(Exercise instructions) Give back only the lines in the records below from the one with "294.53, 292.8 us |" to the one with "- the middle: Between", both inclusive, word for word.
################
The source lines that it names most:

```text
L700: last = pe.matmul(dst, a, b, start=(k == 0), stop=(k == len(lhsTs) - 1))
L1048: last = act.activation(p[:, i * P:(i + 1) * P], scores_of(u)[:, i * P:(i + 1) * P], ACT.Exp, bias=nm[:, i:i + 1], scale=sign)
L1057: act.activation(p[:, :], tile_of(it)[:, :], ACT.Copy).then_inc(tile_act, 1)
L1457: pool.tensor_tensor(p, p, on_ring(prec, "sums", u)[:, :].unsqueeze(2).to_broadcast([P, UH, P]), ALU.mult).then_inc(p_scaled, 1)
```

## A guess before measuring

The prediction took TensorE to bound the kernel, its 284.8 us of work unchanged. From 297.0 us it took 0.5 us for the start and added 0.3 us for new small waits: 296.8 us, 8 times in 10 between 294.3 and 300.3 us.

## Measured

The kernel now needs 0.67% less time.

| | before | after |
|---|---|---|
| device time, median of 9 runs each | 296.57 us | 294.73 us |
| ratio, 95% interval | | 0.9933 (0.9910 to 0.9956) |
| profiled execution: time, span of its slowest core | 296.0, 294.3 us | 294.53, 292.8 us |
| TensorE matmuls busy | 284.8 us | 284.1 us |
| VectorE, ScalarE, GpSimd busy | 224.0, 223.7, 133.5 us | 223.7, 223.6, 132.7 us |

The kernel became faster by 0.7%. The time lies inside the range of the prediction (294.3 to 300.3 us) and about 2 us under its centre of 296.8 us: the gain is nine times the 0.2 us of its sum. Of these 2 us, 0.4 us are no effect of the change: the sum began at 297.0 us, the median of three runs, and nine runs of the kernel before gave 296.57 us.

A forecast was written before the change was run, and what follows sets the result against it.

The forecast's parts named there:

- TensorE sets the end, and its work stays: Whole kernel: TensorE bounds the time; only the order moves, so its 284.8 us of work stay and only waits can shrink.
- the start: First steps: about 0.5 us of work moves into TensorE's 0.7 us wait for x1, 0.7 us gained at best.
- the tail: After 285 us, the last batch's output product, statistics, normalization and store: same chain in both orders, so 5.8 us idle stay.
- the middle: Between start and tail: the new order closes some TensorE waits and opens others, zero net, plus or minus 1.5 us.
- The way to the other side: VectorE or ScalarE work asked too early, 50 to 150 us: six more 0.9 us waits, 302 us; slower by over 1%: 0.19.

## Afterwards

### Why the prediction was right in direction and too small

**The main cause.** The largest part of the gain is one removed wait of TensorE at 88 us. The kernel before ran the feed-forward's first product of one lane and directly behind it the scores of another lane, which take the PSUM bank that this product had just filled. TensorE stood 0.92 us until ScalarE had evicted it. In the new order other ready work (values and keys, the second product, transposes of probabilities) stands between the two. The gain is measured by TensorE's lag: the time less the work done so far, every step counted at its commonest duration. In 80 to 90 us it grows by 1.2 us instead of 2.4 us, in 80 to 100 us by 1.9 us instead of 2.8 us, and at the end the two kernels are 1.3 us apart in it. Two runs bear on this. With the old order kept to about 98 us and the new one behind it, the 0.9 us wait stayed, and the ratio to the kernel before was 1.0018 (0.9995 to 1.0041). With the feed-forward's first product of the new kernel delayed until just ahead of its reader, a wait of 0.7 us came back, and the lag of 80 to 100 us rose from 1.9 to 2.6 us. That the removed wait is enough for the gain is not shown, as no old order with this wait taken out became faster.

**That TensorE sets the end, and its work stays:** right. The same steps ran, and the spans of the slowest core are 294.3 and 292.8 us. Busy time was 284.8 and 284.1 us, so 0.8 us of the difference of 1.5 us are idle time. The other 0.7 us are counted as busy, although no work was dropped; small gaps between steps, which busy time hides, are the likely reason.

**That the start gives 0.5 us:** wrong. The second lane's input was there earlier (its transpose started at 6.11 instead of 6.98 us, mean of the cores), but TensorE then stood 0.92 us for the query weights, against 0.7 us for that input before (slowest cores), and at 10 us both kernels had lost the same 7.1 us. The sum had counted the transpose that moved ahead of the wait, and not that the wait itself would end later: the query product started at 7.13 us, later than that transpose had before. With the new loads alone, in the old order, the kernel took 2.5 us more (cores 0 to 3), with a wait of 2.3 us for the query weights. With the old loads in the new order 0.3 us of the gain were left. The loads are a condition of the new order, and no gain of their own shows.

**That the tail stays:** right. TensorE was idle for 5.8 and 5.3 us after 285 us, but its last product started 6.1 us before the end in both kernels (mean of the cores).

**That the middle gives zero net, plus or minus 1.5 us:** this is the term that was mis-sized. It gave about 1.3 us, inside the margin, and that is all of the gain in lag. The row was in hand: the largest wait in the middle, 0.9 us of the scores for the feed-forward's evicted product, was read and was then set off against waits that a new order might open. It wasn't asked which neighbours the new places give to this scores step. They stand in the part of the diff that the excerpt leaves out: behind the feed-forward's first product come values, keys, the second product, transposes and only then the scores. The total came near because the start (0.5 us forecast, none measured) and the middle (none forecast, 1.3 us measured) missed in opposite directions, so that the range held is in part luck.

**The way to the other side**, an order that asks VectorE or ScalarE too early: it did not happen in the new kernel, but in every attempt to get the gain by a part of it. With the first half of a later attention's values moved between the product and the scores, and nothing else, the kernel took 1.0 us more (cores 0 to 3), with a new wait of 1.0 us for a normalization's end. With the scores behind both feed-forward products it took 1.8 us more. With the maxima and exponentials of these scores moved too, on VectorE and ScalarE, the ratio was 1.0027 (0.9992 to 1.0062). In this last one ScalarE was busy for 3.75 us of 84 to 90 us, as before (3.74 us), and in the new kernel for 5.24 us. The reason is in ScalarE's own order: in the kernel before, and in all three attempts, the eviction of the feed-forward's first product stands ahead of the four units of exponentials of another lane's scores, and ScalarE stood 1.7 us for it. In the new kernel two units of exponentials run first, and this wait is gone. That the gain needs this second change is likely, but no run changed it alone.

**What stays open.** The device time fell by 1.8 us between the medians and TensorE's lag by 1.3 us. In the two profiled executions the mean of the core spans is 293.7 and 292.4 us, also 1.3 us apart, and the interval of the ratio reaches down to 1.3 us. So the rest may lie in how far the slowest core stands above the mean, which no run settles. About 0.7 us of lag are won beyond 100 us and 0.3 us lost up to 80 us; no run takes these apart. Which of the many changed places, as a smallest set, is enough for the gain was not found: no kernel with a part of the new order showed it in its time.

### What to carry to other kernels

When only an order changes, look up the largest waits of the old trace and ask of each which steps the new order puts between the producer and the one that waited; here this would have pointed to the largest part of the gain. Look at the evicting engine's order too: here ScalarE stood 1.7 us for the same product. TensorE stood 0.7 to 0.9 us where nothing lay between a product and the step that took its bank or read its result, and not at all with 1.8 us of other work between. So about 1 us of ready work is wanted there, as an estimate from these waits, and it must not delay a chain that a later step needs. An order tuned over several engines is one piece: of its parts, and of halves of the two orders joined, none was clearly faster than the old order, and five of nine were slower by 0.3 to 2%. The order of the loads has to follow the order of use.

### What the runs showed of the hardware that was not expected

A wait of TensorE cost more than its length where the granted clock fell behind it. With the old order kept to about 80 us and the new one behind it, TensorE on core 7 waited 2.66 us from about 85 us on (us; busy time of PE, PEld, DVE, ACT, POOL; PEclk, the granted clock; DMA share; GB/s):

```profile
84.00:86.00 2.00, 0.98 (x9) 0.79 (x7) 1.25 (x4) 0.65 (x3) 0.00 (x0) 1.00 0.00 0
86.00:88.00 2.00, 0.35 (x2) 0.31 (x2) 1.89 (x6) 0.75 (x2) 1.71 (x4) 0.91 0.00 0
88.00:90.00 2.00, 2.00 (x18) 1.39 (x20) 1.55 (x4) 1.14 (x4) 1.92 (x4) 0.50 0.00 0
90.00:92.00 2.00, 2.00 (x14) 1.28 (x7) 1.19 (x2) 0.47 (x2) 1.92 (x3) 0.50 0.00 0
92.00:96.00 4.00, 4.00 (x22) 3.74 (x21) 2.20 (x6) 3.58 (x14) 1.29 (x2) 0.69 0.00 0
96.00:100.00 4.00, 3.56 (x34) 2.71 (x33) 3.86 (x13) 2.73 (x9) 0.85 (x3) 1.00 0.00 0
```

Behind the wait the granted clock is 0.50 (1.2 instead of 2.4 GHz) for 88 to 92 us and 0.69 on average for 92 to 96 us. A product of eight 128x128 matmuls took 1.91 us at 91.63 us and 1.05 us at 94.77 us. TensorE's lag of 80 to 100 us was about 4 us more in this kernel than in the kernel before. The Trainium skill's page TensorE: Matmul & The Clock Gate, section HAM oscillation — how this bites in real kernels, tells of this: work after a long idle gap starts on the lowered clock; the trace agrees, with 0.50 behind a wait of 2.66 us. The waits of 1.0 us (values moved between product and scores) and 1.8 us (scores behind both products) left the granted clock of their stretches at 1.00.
################
(Answer box)
| profiled execution: time, span of its slowest core | 296.0, 294.3 us | 294.53, 292.8 us |
| TensorE matmuls busy | 284.8 us | 284.1 us |
| VectorE, ScalarE, GpSimd busy | 224.0, 223.7, 133.5 us | 223.7, 223.6, 132.7 us |

The kernel became faster by 0.7%. The time lies inside the range of the prediction (294.3 to 300.3 us) and about 2 us under its centre of 296.8 us: the gain is nine times the 0.2 us of its sum. Of these 2 us, 0.4 us are no effect of the change: the sum began at 297.0 us, the median of three runs, and nine runs of the kernel before gave 296.57 us.

A forecast was written before the change was run, and what follows sets the result against it.

The forecast's parts named there:

- TensorE sets the end, and its work stays: Whole kernel: TensorE bounds the time; only the order moves, so its 284.8 us of work stay and only waits can shrink.
- the start: First steps: about 0.5 us of work moves into TensorE's 0.7 us wait for x1, 0.7 us gained at best.
- the tail: After 285 us, the last batch's output product, statistics, normalization and store: same chain in both orders, so 5.8 us idle stay.
- the middle: Between start and tail: the new order closes some TensorE waits and opens others, zero net, plus or minus 1.5 us.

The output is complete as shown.